- **Goal of the exercise**:
Please count the lines in the data below that hold the word "their", and give only the number.

- **Information given**:

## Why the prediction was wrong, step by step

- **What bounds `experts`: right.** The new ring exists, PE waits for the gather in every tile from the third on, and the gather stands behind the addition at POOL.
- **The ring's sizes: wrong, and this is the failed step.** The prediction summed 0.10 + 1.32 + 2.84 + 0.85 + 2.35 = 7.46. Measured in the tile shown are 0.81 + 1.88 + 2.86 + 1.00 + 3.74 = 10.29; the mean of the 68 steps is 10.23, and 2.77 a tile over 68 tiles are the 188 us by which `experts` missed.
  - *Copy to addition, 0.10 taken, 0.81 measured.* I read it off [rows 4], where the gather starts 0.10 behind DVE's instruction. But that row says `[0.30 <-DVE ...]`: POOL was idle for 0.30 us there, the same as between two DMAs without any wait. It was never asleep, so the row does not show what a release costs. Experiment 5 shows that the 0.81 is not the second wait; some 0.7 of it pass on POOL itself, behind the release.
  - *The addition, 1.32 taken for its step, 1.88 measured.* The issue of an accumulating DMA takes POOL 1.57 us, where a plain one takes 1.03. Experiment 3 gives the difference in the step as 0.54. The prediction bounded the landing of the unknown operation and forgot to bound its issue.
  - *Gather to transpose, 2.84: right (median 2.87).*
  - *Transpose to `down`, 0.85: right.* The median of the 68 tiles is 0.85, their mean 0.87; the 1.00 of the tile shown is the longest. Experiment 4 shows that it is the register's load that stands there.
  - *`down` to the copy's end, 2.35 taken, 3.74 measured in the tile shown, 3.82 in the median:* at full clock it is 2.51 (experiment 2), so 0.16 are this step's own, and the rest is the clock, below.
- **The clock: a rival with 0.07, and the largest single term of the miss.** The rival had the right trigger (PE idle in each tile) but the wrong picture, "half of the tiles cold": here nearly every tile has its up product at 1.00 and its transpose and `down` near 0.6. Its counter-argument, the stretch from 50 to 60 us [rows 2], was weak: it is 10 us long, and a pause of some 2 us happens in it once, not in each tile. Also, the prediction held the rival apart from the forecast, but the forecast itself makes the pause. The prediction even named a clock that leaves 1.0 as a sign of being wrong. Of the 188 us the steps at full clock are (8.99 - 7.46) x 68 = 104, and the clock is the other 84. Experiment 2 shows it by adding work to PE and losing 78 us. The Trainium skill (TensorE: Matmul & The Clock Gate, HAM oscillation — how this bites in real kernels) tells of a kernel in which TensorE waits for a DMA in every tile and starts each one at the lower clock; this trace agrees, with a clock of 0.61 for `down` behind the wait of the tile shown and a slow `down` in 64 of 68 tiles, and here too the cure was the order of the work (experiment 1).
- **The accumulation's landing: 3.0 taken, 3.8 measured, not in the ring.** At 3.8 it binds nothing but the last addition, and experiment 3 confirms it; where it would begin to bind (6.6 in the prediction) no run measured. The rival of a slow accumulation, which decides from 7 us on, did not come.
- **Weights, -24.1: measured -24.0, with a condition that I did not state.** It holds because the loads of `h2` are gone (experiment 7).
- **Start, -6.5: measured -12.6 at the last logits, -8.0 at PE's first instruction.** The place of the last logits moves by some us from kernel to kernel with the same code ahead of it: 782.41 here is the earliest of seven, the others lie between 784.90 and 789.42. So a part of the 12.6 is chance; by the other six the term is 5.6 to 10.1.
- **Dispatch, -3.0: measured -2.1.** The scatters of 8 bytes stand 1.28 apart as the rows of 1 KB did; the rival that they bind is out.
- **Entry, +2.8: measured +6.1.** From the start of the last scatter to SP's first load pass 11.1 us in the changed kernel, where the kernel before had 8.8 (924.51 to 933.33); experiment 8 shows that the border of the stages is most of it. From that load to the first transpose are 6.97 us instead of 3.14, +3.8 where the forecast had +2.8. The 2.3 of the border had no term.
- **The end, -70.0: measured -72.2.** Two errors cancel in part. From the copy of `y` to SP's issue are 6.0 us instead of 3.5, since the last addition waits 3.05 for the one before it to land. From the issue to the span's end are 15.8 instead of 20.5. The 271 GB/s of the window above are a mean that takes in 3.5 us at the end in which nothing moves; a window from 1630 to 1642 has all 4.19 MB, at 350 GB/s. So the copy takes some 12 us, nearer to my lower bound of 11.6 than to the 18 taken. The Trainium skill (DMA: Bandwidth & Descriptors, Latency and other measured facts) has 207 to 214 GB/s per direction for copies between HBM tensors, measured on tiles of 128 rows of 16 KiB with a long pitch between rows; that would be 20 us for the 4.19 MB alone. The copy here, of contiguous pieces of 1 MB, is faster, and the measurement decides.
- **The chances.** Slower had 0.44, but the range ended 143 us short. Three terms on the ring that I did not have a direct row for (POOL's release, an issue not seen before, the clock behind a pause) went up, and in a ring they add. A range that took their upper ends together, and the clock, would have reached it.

- **Task response**:
2